§ TASK GOAL: If a line in the material below has the string "removed", copy it out.

****************

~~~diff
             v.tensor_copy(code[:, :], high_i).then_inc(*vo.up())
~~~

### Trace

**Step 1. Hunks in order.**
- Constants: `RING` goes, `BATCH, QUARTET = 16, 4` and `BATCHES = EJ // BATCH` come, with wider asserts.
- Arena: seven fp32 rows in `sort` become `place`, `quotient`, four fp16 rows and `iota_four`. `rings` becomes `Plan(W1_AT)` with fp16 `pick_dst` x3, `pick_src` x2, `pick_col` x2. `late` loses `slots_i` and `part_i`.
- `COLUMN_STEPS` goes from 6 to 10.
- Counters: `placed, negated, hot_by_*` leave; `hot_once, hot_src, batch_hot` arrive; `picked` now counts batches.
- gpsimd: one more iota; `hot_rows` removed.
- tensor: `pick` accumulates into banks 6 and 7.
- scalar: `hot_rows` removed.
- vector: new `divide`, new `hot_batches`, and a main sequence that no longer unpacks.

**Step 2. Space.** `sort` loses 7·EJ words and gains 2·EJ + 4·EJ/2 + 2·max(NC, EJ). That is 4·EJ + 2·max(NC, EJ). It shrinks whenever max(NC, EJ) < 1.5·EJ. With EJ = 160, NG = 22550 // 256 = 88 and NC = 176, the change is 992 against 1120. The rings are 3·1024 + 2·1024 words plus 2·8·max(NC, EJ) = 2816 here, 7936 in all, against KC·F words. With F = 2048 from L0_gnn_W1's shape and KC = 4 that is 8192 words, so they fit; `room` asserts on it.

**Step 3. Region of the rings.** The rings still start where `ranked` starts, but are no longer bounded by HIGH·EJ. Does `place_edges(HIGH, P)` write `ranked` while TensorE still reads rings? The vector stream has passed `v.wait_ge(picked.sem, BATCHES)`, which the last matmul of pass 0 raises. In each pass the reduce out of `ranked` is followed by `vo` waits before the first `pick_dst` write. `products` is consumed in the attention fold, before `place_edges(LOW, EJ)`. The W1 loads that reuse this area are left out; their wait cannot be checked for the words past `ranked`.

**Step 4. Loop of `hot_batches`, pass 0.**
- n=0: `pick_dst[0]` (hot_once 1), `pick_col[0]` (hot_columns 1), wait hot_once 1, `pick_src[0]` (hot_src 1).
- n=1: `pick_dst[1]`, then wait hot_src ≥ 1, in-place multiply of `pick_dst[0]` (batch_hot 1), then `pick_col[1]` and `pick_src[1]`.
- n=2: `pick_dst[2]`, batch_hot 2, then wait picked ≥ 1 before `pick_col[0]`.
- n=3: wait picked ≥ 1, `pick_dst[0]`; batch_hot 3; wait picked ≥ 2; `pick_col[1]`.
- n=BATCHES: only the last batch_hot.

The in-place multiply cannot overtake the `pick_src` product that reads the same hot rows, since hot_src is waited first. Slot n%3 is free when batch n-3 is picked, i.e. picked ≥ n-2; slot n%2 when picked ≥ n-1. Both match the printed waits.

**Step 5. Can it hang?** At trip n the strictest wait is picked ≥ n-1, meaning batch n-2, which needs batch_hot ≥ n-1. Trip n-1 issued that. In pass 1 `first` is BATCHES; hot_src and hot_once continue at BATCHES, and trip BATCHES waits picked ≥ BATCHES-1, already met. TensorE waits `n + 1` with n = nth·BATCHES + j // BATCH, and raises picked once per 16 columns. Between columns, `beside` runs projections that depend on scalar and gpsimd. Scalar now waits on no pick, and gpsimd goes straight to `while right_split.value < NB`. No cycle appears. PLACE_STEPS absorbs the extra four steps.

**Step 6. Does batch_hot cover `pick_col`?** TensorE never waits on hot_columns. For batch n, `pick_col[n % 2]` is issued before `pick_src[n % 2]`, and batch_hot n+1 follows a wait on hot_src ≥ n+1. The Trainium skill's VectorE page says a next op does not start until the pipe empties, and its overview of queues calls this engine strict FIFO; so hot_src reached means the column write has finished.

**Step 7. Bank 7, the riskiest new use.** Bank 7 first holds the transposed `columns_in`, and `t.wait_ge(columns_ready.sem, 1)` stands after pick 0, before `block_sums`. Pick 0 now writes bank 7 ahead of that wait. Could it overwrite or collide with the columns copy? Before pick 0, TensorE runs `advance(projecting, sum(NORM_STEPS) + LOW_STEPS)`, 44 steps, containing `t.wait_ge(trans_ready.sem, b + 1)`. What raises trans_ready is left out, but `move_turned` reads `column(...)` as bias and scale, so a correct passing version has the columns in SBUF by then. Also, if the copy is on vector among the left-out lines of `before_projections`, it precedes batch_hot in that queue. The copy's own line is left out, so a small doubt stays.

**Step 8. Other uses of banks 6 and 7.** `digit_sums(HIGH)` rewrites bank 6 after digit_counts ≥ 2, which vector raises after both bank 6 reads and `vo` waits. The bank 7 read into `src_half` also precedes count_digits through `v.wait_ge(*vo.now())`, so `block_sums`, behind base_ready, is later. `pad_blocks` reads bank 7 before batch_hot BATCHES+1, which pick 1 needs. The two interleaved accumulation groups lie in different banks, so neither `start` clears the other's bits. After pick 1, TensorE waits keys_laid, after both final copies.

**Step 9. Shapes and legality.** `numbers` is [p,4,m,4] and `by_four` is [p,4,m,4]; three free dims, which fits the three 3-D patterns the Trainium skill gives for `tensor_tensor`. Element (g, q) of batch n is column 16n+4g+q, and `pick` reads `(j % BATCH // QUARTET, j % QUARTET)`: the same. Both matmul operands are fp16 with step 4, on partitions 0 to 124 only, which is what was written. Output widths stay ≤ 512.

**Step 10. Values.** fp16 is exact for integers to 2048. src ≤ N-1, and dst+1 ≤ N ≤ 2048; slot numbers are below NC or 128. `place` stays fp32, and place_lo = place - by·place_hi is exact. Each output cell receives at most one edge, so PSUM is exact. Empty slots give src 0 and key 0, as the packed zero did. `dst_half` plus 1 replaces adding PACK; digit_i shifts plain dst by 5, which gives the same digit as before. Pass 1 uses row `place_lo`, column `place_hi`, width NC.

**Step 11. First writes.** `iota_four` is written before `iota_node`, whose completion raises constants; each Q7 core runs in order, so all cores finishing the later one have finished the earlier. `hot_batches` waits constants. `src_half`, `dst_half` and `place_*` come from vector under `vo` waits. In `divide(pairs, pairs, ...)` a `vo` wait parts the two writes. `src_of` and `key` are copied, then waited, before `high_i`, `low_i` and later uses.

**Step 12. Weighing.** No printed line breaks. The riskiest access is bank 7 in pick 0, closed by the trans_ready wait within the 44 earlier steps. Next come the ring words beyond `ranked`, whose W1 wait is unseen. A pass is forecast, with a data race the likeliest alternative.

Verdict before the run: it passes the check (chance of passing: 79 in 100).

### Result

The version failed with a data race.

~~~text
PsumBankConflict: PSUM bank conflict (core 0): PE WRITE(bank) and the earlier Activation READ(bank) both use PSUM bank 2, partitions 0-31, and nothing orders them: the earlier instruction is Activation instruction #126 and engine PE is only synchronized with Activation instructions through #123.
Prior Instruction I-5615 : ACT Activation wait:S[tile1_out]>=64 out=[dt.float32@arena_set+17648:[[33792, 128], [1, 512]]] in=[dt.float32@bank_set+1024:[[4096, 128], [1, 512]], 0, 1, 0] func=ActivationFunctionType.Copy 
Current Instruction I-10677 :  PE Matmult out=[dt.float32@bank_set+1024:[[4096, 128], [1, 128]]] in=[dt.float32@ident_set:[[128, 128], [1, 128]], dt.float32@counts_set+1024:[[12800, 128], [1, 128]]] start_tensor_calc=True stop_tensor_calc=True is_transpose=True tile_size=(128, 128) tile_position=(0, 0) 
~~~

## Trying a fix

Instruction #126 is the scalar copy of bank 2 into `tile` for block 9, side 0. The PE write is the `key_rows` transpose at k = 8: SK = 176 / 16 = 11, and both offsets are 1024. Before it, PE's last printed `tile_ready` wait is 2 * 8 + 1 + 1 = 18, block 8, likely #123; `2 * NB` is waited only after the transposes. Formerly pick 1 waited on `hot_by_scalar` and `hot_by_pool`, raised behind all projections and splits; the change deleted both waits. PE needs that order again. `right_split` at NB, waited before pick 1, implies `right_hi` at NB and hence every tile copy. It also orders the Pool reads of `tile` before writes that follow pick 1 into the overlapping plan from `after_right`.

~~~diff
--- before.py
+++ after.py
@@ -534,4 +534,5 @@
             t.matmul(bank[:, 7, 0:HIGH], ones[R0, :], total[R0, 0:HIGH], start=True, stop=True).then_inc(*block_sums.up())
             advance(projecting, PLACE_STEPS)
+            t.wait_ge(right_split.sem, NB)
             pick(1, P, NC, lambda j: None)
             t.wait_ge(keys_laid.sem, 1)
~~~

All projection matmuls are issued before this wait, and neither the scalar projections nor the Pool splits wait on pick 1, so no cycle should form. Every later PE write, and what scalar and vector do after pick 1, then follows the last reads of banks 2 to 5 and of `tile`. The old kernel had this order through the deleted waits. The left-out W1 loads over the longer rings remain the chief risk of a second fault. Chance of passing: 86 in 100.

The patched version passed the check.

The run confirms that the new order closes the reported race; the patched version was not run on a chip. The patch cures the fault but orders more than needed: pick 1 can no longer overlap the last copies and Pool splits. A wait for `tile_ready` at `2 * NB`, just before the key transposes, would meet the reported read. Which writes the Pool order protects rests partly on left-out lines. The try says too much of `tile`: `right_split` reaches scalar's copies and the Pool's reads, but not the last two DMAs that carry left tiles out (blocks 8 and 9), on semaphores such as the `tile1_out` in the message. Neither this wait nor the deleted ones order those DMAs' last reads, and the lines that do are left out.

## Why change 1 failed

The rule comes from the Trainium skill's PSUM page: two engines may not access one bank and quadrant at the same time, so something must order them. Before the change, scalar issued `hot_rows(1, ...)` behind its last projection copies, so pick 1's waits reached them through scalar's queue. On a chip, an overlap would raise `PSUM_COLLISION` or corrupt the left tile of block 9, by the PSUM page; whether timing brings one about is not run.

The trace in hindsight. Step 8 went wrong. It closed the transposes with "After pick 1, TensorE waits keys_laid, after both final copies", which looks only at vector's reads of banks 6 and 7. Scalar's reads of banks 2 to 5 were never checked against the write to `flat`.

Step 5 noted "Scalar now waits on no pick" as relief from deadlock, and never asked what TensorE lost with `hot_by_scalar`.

****************

§ EXPECTED OUTPUT:
- gpsimd: one more iota; `hot_rows` removed.
- scalar: `hot_rows` removed.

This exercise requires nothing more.